= Direct mail fundraising =

Direct mail fundraising is a form of direct marketing widely used by nonprofit organizations in North America, Europe, and parts of Asia-Pacific to acquire new donors or members and retain the level of their contributions or dues as part of a fundraising program.

The professional use of direct mail fundraising requires an understanding both of the principles and practice of direct marketing and of the discipline of fundraising. In direct marketing, practitioners view large numbers of prospects or donors through the lens of statistics. Fundraising teaches us how to view prospects or donors as individuals, with unique values, beliefs, and preferences.

== History and growth in the United States ==
In its modern form, direct mail fundraising appeared in the United States after World War II, when nationwide charities such as the National Easter Seal Society sought ways to broaden their fundraising base.

It was only with the advent in the 1960s of the ZIP Code and, later, the computer that direct mail fundraising began to gain wide use. Before the ZIP Code, it was difficult to target appropriate recipients of direct mail fundraising appeals, and before the computer, compiling and maintaining lists of supporters was tedious and costly. During the 1970s, when computers became increasingly affordable, the use of direct mail fundraising spread widely. It quickly became the means by which most Americans learned about and first provided financial support for their charities of choice.

The explosive growth of the nonprofit sector in the United States — quadrupling in the 1980s and doubling again in the 1990s and early 2000s — led to a massive expansion in the use of direct mail to build and sustain large, nationwide donor and membership lists. Today, direct mail fundraising accounts for at least one-fifth of the more than $250 billion contributed annually in the U.S. to the nation's 1.6 million nonprofit organizations.

Direct mail fundraising has its own unique jargon, much of it related to the art and science of creating, producing and mailing the right appeal to the right list at the right time, and measuring the results.
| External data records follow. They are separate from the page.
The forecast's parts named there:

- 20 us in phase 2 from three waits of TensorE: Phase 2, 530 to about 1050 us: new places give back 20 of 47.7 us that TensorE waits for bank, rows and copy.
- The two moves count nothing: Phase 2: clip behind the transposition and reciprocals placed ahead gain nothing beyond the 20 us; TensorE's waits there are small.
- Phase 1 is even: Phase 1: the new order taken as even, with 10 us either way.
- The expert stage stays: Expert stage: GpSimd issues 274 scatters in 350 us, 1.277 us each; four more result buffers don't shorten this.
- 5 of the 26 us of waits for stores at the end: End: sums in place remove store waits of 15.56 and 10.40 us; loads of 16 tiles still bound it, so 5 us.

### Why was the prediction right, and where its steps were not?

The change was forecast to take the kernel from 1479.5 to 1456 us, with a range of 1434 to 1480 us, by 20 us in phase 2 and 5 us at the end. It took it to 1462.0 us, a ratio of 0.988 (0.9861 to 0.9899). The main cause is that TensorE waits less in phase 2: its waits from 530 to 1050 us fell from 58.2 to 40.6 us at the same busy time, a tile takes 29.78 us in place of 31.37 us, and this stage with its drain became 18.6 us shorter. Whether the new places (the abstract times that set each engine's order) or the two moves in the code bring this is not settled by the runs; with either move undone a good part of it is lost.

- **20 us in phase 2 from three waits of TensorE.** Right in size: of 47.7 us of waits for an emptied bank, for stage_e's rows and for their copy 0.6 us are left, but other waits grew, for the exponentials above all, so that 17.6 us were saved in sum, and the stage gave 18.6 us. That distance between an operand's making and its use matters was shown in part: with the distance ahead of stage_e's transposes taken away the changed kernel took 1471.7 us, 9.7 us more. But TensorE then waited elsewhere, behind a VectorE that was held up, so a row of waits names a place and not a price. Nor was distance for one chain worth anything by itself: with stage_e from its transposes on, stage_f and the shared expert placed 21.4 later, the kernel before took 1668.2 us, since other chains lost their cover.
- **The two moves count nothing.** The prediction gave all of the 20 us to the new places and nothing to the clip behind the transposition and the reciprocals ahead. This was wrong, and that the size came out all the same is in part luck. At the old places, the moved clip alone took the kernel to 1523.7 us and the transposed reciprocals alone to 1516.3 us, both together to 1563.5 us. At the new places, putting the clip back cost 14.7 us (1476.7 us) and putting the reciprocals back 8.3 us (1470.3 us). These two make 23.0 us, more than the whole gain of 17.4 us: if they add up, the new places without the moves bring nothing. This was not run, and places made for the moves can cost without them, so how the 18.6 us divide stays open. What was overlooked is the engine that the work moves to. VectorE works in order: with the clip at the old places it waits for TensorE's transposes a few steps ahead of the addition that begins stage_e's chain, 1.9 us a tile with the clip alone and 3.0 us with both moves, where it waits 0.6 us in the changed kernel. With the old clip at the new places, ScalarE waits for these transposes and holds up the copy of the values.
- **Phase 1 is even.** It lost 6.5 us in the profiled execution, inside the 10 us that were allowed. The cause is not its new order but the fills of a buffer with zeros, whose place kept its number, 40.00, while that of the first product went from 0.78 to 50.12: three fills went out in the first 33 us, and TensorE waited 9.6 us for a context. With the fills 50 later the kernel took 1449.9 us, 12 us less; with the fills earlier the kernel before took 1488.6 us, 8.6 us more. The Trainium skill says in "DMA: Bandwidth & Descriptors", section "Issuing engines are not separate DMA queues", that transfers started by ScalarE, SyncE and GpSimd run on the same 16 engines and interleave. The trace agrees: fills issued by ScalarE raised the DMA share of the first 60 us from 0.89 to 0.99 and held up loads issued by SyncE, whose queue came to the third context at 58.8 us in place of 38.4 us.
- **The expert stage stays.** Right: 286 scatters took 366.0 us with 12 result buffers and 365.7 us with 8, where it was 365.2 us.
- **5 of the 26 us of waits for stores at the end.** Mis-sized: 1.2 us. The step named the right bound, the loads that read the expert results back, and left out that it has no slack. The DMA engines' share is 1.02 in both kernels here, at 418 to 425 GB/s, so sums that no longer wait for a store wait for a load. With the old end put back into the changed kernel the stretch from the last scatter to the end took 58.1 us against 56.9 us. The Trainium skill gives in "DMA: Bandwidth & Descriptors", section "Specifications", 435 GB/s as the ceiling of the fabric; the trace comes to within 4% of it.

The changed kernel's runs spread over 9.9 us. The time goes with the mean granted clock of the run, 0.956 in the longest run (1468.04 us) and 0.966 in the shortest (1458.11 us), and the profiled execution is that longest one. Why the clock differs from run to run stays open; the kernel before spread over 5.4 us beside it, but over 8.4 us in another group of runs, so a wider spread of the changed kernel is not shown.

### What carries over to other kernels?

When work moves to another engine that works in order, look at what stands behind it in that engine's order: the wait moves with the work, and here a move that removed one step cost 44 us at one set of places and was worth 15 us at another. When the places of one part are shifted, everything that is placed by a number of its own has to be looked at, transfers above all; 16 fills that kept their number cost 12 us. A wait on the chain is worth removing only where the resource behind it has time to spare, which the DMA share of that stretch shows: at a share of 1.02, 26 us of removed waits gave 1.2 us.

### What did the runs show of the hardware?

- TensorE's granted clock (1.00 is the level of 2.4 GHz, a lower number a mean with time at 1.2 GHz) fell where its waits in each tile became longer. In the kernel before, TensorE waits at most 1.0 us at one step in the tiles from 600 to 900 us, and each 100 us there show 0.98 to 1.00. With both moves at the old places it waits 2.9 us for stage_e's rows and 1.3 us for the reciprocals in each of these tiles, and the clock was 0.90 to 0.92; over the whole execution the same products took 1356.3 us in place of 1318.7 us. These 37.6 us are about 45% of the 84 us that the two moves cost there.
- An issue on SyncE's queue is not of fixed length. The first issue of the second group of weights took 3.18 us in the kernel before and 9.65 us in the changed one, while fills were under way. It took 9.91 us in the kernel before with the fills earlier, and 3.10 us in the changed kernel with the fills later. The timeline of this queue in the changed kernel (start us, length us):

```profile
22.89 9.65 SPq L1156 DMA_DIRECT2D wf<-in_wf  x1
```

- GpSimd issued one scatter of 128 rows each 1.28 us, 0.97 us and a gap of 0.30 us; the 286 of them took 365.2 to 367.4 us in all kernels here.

In recent years, electronic communication media has been used more commonly among nonprofits. Online, email, and social media campaigns, collectively referred to as digital fundraising, have been used in coordination with direct mail fundraising. Nonprofits supplement direct mail campaigns with email blasts and social media posts, using similar messaging and visuals to tie the various communications together.

However, digital fundraising has not grown fast enough to replace direct mail for most nonprofits. In 2018, digital fundraising accounted for 8.5% percent of charitable donations in the United States.